(Excerpts from a dataset)
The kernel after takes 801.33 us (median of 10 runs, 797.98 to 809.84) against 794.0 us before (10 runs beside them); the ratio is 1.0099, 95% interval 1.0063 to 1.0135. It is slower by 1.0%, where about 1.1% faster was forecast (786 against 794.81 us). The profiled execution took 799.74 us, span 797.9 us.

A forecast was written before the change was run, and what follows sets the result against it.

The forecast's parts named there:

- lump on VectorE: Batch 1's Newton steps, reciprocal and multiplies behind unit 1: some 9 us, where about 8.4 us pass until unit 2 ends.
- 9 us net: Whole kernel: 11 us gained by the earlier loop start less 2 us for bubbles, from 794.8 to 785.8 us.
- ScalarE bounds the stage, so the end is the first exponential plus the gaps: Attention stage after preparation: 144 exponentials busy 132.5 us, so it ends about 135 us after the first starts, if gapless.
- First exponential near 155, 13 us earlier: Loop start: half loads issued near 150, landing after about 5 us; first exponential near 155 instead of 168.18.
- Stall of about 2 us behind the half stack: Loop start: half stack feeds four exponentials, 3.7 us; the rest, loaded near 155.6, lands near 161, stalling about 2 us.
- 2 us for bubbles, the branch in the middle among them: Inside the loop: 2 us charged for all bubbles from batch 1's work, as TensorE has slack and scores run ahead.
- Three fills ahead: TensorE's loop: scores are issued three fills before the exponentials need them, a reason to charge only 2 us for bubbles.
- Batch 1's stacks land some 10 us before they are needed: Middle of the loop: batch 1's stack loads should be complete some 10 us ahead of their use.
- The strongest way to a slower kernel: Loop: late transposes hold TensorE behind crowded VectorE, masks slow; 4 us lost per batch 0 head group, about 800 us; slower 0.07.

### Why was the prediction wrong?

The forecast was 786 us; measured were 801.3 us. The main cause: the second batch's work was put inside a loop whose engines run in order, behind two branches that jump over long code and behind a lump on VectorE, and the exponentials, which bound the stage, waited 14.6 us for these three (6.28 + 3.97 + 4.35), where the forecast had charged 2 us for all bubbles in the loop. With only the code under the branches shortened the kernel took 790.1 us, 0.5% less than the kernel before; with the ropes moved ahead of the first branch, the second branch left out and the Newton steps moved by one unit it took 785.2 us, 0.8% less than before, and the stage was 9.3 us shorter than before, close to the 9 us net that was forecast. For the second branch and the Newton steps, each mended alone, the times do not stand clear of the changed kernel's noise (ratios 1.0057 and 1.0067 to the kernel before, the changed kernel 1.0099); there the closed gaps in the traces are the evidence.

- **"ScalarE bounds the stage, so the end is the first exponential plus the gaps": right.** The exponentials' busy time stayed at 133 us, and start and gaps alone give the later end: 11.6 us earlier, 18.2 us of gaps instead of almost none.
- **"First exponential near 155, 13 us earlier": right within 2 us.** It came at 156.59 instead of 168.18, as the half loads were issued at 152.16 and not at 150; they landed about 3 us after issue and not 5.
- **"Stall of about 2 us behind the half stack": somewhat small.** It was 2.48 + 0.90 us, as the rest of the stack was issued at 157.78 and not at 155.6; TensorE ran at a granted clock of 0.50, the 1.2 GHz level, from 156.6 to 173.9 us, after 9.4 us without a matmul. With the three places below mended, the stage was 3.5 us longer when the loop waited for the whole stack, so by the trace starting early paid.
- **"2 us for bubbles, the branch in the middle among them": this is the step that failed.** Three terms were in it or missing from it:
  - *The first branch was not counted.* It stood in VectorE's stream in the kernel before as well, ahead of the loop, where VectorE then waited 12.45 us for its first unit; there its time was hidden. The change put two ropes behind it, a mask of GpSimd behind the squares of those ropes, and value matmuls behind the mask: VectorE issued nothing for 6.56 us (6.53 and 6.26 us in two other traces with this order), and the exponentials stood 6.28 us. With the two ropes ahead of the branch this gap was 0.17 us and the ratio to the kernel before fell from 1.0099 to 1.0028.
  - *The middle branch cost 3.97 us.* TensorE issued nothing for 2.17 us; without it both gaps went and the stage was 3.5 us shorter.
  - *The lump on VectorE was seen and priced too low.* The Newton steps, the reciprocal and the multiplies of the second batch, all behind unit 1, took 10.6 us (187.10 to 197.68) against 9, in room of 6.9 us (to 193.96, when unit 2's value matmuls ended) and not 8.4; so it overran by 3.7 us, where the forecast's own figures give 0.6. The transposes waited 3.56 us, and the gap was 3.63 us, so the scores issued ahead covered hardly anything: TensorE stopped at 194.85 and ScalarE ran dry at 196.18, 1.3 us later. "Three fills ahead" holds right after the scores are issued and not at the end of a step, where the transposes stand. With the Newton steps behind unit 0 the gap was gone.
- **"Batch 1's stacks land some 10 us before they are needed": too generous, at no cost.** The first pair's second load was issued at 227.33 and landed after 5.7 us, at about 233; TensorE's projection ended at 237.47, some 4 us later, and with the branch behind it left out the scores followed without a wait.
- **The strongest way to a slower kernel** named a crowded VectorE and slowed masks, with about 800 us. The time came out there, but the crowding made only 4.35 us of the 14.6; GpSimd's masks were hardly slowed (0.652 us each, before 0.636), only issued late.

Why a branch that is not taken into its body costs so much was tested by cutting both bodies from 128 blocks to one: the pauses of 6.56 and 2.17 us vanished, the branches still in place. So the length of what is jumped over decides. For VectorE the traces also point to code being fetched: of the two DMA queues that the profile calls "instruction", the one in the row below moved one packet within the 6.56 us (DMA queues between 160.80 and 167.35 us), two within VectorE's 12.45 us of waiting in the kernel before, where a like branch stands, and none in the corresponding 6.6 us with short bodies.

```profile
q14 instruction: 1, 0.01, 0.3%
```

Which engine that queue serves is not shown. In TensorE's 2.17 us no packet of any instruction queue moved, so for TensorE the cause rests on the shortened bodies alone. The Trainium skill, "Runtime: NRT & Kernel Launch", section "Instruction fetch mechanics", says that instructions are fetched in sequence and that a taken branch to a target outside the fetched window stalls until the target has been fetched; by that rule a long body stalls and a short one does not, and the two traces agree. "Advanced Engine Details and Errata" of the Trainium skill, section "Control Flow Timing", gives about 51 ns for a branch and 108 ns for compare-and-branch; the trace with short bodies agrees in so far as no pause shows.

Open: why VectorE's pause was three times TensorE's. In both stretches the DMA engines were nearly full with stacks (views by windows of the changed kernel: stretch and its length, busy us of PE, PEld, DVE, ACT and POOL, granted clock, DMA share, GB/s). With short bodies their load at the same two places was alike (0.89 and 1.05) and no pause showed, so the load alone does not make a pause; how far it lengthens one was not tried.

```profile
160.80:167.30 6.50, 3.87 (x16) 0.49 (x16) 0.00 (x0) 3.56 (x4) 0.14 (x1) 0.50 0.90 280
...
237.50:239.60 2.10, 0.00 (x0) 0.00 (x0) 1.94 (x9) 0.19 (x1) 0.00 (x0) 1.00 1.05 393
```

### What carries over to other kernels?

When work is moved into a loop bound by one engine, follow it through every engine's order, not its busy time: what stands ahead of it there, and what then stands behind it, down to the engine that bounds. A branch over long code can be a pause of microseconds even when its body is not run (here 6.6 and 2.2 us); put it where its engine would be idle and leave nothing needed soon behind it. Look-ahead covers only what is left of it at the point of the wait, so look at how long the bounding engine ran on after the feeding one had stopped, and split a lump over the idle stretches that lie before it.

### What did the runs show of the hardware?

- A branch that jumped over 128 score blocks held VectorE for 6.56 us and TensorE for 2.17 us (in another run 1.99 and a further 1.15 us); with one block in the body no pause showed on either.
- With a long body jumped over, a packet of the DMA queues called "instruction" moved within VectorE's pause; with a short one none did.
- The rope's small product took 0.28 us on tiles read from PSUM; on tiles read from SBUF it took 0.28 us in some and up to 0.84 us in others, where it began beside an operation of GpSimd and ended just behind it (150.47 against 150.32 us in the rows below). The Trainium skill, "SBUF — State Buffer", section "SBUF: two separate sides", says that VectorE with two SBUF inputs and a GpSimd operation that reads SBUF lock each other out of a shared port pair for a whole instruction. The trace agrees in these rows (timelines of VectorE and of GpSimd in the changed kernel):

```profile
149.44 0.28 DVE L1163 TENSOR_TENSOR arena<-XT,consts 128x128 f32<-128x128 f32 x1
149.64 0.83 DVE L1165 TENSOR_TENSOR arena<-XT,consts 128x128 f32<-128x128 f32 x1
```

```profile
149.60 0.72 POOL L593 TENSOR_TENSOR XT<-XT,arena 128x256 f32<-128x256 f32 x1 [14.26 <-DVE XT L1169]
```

[Your objective]
Copy exactly the lines from the top of the entries through the line with "- Batch 1's" in it, please, keeping both ends and adding nothing.

[Output]
The kernel after takes 801.33 us (median of 10 runs, 797.98 to 809.84) against 794.0 us before (10 runs beside them); the ratio is 1.0099, 95% interval 1.0063 to 1.0135. It is slower by 1.0%, where about 1.1% faster was forecast (786 against 794.81 us). The profiled execution took 799.74 us, span 797.9 us.

A forecast was written before the change was run, and what follows sets the result against it.

The forecast's parts named there:

- lump on VectorE: Batch 1's Newton steps, reciprocal and multiplies behind unit 1: some 9 us, where about 8.4 us pass until unit 2 ends.
- 9 us net: Whole kernel: 11 us gained by the earlier loop start less 2 us for bubbles, from 794.8 to 785.8 us.
- ScalarE bounds the stage, so the end is the first exponential plus the gaps: Attention stage after preparation: 144 exponentials busy 132.5 us, so it ends about 135 us after the first starts, if gapless.
- First exponential near 155, 13 us earlier: Loop start: half loads issued near 150, landing after about 5 us; first exponential near 155 instead of 168.18.
- Stall of about 2 us behind the half stack: Loop start: half stack feeds four exponentials, 3.7 us; the rest, loaded near 155.6, lands near 161, stalling about 2 us.
- 2 us for bubbles, the branch in the middle among them: Inside the loop: 2 us charged for all bubbles from batch 1's work, as TensorE has slack and scores run ahead.
- Three fills ahead: TensorE's loop: scores are issued three fills before the exponentials need them, a reason to charge only 2 us for bubbles.
- Batch 1's stacks land some 10 us before they are needed: Middle of the loop: batch 1's stack loads should be complete some 10 us ahead of their use.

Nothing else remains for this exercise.